That will tell Nengo just to use the values you’re giving it, rather than randomly sampling x and calling a function to get the target values.

Build this model and plot the resulting category (with a Probe with synapse=0.01). The output should be near 1 for the first 2 seconds, and near -1 for the second 2 seconds. (Important note: it will not be perfect at this task!)

_, _ = simulate_lmu(
    compute=True,
    eval_points=eval_points,
    title="Decision Output $\hat{y(t)}$ from 0-4 seconds",
)

svg

c) Adjusting the input. [2 marks] Repeat part b) but with an input that is a 2Hz sine wave for the first 2 seconds, and a 1Hz sine wave for the second 2 seconds (i.e. the opposite order as in part (b)). How well does this perform? Describe the similarities and differences. One particular difference you should notice is that the model may make the wrong classification for the first 0.25 seconds. Why is this happening? What could you change to fix this?

input = lambda t: np.sin(2 * np.pi * t * 2) if t < 2 else np.sin(2 * np.pi * t)
_, _ = simulate_lmu(
    input=input,
    compute=True,
    eval_points=eval_points,
    title="Decision Output $\hat{y(t)}$ from 0-4 seconds with Reversed Signal",
)

svg

As expected, the model is incorrect for the first ~0.25 seconds.
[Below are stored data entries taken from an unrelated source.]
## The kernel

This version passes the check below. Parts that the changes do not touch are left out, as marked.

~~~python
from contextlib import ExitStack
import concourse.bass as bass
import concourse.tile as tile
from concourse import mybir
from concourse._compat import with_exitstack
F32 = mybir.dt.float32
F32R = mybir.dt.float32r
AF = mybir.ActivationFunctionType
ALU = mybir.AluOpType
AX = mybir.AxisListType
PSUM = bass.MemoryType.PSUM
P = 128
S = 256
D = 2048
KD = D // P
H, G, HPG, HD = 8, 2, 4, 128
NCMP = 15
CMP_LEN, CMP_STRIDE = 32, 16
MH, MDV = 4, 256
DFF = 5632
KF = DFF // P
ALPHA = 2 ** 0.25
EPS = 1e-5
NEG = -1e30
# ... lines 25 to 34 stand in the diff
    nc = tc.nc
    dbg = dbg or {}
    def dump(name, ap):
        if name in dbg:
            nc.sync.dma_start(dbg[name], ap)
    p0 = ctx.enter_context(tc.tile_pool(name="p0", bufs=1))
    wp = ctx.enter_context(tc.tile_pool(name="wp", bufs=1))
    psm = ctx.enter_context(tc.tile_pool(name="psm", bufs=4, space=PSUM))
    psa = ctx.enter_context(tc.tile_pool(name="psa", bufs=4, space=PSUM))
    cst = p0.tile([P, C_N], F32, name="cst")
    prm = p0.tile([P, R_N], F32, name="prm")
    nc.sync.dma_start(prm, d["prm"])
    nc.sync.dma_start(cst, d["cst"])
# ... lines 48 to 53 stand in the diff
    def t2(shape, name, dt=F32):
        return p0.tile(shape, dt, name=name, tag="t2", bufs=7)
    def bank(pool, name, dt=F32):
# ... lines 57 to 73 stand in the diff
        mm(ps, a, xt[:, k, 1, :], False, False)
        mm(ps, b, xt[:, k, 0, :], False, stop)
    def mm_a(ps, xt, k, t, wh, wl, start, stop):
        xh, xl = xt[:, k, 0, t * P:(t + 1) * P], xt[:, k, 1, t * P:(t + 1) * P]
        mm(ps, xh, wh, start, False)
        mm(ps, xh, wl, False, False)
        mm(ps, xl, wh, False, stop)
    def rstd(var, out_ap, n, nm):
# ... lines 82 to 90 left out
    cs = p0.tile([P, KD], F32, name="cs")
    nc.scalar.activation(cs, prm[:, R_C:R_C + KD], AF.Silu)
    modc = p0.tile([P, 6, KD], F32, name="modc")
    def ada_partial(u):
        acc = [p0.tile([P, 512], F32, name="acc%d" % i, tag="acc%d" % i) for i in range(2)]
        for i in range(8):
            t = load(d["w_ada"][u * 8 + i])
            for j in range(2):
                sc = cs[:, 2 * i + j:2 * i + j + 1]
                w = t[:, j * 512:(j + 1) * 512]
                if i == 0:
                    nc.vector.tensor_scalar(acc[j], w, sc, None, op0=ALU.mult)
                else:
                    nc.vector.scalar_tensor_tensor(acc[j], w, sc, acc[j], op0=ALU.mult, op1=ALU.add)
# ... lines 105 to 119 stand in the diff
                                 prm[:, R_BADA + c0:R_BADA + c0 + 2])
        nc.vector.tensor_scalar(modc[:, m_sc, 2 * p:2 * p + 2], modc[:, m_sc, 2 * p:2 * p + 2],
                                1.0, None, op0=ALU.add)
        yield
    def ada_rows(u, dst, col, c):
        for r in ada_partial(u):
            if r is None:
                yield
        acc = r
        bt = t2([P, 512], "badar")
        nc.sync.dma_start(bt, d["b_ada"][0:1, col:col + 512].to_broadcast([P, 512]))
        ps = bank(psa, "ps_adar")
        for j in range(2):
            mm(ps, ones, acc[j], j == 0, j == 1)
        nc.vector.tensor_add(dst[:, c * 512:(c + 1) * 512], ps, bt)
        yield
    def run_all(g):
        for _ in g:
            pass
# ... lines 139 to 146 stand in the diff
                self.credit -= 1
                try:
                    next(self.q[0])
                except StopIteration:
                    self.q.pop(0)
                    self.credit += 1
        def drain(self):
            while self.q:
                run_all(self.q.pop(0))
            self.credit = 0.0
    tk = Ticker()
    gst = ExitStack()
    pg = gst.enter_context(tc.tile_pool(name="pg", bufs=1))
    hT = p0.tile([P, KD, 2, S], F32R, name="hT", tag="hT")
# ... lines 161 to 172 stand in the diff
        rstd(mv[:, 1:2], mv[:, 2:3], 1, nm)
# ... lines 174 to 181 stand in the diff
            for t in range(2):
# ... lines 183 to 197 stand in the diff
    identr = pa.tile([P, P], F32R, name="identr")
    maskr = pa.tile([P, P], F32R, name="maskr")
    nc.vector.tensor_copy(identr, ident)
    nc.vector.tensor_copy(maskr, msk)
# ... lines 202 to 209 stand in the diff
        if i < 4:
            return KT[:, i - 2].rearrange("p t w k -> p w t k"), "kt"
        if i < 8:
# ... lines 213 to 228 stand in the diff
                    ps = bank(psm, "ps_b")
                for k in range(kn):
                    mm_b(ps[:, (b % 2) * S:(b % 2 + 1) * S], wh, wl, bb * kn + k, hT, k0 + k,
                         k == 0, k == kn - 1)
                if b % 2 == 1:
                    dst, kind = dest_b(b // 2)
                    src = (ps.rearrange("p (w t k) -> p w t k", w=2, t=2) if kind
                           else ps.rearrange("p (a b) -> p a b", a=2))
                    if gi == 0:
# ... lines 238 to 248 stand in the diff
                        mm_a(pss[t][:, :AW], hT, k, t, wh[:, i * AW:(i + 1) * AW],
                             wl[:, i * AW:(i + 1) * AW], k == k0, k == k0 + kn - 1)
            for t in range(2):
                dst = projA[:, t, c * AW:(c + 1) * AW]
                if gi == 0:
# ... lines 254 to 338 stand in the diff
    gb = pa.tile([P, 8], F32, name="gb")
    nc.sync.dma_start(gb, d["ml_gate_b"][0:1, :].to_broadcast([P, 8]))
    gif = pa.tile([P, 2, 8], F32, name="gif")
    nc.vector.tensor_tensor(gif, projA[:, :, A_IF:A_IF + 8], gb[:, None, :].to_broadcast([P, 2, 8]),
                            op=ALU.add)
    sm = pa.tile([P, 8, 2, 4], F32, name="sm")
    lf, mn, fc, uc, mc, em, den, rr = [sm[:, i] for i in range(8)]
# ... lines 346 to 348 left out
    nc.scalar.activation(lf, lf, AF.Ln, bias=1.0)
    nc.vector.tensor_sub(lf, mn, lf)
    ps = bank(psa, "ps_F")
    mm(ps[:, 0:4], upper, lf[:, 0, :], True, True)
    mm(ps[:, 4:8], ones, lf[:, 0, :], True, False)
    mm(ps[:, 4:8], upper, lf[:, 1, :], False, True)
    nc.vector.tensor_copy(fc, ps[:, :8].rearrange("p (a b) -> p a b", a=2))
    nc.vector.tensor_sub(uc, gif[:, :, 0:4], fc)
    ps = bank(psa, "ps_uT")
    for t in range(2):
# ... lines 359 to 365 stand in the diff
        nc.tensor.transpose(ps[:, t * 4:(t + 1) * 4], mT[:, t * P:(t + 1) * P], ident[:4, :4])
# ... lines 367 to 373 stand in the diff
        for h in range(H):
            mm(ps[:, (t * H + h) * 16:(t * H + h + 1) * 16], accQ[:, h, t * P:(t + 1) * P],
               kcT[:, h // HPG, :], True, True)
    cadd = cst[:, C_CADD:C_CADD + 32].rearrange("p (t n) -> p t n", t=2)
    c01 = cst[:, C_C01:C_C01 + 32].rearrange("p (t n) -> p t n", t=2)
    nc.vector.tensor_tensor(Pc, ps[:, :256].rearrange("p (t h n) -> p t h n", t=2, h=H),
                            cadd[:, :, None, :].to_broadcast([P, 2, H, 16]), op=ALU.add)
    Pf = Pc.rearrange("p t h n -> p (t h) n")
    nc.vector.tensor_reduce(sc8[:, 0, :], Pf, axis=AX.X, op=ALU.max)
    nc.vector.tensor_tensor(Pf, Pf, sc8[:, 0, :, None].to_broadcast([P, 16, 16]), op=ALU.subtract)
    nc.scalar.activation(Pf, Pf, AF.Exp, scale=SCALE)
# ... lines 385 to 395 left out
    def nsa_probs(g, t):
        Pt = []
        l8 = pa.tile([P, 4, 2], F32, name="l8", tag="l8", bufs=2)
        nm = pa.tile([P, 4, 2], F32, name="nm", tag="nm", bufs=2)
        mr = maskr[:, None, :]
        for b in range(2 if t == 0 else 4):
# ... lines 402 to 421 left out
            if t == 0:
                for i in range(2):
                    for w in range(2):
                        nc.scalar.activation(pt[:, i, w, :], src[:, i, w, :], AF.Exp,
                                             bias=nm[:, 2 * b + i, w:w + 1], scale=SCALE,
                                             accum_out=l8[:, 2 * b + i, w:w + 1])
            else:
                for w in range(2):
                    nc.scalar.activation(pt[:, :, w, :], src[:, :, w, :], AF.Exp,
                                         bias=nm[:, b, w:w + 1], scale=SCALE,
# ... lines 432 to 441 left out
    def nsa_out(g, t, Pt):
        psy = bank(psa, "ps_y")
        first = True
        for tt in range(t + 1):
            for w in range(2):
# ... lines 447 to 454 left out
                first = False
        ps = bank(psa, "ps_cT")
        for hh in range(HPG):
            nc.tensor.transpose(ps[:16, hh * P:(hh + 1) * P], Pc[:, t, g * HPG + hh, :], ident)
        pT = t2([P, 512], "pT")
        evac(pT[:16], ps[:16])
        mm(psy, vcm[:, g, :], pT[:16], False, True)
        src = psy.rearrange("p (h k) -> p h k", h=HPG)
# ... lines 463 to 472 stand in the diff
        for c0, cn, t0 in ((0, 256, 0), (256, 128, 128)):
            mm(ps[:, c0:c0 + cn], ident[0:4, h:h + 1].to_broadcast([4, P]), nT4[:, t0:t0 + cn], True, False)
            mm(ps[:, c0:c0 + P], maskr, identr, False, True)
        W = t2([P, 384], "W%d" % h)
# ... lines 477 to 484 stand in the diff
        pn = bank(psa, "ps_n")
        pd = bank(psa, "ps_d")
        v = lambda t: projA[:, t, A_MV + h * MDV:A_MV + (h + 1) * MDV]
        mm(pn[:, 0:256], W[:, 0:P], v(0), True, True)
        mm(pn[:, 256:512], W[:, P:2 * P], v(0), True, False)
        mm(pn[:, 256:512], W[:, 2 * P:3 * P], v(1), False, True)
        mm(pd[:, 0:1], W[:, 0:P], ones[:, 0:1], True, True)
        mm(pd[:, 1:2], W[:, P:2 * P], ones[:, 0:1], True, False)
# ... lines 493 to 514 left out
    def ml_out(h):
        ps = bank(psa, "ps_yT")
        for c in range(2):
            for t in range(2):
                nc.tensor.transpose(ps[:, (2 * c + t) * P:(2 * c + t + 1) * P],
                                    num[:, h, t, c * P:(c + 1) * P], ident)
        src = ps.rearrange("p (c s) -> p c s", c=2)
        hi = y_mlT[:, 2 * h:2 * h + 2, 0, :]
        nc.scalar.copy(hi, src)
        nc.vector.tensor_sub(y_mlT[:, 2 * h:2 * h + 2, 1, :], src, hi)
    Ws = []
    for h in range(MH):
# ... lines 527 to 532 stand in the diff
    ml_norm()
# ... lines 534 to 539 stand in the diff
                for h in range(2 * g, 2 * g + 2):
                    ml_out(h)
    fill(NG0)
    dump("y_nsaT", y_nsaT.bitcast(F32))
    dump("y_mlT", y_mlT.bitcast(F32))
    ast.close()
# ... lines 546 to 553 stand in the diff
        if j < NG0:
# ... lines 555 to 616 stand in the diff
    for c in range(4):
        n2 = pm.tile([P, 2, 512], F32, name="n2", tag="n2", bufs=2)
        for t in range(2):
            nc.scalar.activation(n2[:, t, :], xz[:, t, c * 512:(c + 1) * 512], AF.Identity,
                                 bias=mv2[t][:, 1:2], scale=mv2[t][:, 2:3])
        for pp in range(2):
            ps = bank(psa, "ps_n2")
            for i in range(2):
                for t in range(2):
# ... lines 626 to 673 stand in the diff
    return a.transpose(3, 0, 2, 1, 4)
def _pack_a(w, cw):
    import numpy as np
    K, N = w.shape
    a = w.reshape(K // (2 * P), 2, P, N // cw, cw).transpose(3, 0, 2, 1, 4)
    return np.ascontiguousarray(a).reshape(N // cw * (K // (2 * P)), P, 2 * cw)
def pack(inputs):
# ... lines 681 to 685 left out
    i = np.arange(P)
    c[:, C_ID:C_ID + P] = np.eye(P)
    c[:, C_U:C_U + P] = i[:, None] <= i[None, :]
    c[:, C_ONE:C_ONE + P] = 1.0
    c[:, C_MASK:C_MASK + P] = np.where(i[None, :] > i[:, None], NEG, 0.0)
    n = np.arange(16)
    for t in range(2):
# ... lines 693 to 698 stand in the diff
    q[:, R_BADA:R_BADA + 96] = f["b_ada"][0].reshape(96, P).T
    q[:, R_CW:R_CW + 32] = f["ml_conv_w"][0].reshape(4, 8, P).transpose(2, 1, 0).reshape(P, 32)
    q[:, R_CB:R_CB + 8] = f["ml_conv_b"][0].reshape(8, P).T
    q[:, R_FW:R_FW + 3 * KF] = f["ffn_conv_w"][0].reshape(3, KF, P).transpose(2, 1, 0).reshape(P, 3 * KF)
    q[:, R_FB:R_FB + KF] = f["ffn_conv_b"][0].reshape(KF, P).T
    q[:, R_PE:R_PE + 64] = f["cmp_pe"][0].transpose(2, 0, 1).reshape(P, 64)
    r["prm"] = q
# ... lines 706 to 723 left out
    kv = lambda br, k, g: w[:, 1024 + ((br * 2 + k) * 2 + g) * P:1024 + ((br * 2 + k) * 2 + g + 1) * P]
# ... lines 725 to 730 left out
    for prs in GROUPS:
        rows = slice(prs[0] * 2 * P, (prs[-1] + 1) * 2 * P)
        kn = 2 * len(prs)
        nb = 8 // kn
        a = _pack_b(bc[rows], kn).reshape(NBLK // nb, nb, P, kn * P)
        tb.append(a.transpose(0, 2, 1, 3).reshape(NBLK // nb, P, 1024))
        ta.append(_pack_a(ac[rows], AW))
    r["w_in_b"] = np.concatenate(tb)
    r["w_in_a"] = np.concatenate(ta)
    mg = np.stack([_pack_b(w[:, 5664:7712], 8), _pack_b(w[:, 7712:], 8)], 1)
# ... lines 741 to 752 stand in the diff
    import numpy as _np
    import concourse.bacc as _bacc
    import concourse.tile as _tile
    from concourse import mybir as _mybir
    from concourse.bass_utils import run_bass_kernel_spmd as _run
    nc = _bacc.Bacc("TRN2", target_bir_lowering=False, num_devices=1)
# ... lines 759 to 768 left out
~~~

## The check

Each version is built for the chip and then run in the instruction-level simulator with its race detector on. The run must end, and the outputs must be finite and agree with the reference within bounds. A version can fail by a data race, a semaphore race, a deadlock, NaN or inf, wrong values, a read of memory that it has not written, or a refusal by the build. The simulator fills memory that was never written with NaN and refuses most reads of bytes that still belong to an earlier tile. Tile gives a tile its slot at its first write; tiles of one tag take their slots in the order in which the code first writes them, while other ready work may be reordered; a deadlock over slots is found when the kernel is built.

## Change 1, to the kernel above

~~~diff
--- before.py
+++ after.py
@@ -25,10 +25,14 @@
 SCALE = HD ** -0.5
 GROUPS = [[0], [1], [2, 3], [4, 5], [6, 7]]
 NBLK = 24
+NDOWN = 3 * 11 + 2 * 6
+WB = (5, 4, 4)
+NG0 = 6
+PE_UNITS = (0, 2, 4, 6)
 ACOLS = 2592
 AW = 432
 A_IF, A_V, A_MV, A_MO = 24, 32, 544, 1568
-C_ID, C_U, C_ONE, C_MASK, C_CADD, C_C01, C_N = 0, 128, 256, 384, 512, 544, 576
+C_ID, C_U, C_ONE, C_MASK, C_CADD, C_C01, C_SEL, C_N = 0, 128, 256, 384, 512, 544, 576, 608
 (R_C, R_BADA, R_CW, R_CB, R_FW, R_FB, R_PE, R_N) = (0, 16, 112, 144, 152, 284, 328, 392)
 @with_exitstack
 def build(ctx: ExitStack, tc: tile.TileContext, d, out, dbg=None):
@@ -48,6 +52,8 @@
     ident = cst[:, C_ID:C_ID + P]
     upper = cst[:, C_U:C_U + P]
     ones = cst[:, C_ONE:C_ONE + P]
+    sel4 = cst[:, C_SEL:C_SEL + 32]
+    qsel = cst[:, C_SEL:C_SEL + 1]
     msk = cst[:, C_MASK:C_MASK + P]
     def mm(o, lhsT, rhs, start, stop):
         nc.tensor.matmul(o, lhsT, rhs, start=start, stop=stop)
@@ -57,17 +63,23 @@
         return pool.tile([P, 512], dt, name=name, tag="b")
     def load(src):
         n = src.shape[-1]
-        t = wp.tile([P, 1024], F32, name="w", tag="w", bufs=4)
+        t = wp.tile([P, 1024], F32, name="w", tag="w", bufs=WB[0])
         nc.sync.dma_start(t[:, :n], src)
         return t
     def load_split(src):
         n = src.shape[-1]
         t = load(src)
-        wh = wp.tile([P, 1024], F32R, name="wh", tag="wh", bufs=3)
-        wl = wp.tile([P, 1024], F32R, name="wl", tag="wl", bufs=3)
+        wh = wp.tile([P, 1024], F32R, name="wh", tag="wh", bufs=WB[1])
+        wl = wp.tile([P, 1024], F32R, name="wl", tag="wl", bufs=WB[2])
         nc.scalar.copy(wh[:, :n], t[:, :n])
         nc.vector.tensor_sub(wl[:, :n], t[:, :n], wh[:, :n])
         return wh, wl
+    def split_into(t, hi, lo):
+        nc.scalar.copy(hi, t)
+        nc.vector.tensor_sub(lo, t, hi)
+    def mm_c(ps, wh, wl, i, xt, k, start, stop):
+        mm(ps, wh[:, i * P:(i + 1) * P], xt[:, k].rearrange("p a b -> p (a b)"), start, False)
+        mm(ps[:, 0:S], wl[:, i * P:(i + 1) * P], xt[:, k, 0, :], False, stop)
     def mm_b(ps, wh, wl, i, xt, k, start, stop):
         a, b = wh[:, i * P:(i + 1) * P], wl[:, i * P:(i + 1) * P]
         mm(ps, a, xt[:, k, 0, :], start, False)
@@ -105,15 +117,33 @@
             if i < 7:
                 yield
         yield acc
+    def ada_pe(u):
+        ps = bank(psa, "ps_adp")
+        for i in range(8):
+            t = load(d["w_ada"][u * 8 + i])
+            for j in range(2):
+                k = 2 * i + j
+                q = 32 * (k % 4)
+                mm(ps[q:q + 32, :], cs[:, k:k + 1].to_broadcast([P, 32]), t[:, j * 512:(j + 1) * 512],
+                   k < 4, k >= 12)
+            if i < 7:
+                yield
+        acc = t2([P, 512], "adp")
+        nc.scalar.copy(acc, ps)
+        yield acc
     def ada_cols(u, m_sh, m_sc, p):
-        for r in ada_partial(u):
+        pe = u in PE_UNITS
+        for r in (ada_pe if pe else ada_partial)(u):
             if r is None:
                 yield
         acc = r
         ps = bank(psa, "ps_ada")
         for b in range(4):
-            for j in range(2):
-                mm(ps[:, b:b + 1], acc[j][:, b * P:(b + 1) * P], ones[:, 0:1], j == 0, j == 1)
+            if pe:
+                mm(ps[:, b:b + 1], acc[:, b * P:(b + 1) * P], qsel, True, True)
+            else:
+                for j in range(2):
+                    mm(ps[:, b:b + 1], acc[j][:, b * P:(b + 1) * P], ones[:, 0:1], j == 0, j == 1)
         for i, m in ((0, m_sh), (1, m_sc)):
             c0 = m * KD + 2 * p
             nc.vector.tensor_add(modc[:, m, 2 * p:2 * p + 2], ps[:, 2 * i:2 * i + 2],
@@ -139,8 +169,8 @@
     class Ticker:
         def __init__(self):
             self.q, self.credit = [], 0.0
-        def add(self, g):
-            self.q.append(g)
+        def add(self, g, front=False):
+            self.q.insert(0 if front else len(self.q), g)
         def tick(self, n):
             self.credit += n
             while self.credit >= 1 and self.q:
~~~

This is because the model was previouly trained with a different signal. If you were to re-train the model with the correct evaluation points you would see this incorrect classification error got to 0. You could also add a decision delay to the system so that the model would accumulate evidence before making a decision classification. This would also reduce the error. The draw-back to this approach however is that the decision classification is delayed and is not “real-time” i.e the model would be making a decision on the accumulation of previous signal data.

d) Adjusting the number of neurons. [2 marks] Repeat part b) but adjust the number of neurons in the Ensemble computing the differential equation. Try 50, 100, 200, 500, 1000, 2000, and 5000. How does the model behaviour change? Why does this happen? In addition to looking at the actual results for each run, also plot the RMSE in the classification as you adjust the number of neurons.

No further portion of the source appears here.